Windsor, N.S., food bank sees need increase considerably since summer
WINDSOR, NS — Increasing food prices amid a worldwide pandemic has made keeping the shelves stocked at the Matthew 25 Windsor and District Food Bank a considerable challenge.
That’s why Ashley Hingley, a representative with the local food bank, is so grateful for community-led fundraisers like the one held Dec. 11 outside Sobeys in Windsor.
“To have the RCMP and Victims Services show their support for what we do, it’s very humbling,” Hingley said of the recent Stuff a Cruiser event. “It means everything to us. It means that we can feed more people.”
const. Ian Murphy of the West Hants Regional RCMP said it was wonderful to see the generosity. It was his first time participating in the Stuff a Cruiser event, which has been running for about a decade in the area.
“I live here; I work here. The people that are in the town and in the community of Hants County, their well-being is important to me,” said Murphy. “When I can come here and contribute in some small way for those that are unfortunate or down on their luck, absolutely I’ll do that. I enjoy that.”
Representatives with Victim Services, the Royal Canadian Mounted Police and the Matthew 25 Windsor and District Food Bank volunteered their time at a Stuff a Cruiser fundraiser in Windsor Dec. 11. All money raised, as well as food donations, went towards helping people in need. Pictured are, from left, Michelle Peach, Bonnie Cookson, Const. Ian Murphy, Heather Clarke, Safety Bear, Const. Kate Sansom, and Ashley Hingley. – Carole Morris-Underhill
In 2019, the food bank helped about 50 clients weekly. Hingley said the need continues to grow as more people are impacted by stagnant wages and COVID-19-related circumstances.
“We’re averaging four to five new families a week and we’re open two days a week. It’s been like that for about six months,” said Hingley.
“I think a lot of it has to do with the price of groceries — it has gone up.”

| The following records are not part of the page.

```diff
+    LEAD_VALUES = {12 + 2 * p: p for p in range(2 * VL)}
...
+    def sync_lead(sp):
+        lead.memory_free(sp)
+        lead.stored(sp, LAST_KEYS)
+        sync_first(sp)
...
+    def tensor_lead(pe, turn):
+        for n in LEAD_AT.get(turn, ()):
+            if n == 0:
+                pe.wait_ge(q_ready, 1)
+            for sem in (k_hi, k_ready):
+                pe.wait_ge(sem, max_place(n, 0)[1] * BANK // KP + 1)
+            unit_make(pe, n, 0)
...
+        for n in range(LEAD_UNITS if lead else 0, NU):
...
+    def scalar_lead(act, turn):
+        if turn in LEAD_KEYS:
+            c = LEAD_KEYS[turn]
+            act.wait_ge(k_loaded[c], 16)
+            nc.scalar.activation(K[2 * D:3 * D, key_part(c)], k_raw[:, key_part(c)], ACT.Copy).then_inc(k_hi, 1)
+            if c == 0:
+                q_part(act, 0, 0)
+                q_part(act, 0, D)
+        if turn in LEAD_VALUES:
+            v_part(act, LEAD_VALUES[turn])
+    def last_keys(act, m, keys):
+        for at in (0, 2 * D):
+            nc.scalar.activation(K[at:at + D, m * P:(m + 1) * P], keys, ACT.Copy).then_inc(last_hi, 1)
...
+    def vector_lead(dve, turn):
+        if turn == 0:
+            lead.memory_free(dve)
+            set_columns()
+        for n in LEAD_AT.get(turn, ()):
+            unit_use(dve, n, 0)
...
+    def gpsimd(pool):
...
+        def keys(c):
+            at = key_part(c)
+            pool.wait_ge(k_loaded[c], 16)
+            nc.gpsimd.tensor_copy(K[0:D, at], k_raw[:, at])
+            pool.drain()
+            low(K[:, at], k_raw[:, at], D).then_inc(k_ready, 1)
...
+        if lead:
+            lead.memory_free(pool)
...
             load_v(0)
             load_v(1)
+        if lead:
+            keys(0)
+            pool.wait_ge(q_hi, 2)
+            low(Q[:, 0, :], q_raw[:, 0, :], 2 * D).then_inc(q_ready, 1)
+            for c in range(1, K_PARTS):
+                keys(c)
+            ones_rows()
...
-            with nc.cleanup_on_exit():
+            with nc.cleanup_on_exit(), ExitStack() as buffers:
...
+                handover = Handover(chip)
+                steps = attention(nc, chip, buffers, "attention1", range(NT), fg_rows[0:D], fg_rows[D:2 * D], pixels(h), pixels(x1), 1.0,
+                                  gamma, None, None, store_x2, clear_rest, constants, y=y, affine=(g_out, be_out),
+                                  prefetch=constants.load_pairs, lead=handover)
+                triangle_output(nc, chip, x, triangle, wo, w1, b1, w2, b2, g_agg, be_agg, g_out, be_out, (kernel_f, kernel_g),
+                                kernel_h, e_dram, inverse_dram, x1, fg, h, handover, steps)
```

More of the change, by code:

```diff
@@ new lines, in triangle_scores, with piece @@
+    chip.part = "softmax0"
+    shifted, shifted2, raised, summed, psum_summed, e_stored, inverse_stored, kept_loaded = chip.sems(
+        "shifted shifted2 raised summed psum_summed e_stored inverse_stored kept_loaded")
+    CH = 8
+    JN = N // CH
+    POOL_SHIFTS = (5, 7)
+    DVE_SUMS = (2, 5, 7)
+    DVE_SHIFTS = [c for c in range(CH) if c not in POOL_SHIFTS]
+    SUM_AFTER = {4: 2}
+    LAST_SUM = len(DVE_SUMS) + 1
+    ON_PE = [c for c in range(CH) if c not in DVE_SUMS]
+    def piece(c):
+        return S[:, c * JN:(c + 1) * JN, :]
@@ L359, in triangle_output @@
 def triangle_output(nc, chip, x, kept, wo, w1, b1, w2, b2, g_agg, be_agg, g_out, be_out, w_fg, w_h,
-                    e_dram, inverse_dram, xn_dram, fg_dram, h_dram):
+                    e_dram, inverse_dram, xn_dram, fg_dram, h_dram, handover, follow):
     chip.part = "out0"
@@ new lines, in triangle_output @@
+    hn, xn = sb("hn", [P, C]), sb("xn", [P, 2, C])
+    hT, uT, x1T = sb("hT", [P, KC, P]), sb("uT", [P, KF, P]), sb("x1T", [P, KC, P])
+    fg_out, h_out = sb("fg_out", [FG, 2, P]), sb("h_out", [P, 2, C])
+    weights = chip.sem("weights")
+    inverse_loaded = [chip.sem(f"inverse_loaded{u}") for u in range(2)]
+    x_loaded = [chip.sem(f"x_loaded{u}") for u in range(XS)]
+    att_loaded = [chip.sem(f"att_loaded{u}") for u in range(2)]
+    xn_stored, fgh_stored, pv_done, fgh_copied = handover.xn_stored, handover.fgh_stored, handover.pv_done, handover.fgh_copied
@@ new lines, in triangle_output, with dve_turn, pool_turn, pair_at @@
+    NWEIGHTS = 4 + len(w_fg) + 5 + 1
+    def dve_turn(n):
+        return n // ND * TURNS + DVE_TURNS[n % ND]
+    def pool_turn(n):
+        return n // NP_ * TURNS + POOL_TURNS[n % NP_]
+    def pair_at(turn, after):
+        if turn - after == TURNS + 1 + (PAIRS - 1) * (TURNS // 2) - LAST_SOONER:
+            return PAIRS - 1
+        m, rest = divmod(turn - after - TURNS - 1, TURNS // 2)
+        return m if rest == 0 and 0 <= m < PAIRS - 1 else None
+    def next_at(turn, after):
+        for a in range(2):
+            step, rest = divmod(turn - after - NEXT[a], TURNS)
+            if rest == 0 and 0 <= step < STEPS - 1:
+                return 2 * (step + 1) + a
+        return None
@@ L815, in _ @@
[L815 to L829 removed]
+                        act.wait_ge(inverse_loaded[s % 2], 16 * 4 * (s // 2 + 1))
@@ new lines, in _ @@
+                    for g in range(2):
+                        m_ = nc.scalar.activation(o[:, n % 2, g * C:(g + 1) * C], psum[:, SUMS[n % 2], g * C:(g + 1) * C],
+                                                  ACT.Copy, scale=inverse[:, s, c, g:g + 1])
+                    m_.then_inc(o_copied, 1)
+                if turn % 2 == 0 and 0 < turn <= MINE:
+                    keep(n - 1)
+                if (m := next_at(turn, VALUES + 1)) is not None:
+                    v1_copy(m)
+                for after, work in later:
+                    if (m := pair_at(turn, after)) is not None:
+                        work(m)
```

The 12th edition of Canada’s Food Price Report, an annually produced report published by Dalhousie University and the University of Guelph, predicts Canadians will be paying even more for the basic necessities in 2022. Overall, costs are forecast to increase by five to seven per cent , particularly for items involving dairy, vegetables and baked goods.
Food bank staff and volunteers are worried about the predicted rise in costs.
“Wages have not gone up, but the price of food has gone up,” Hingley said.
And with income-replacement programs, like the federal Canada Emergency Response Benefit (CERB), finished, she noted more people are finding it harder to make ends meet.
“Now, the mandate to be vaccinated for certain jobs has people losing their jobs. People who have never, ever had to use a food bank have to use it now because they just can’t afford it.”
Hingley said despite the financial challenges everyone is facing, the community has been very generous, donating pantry staples to help the food bank serve the growing demand. Still, that need is increasing weekly.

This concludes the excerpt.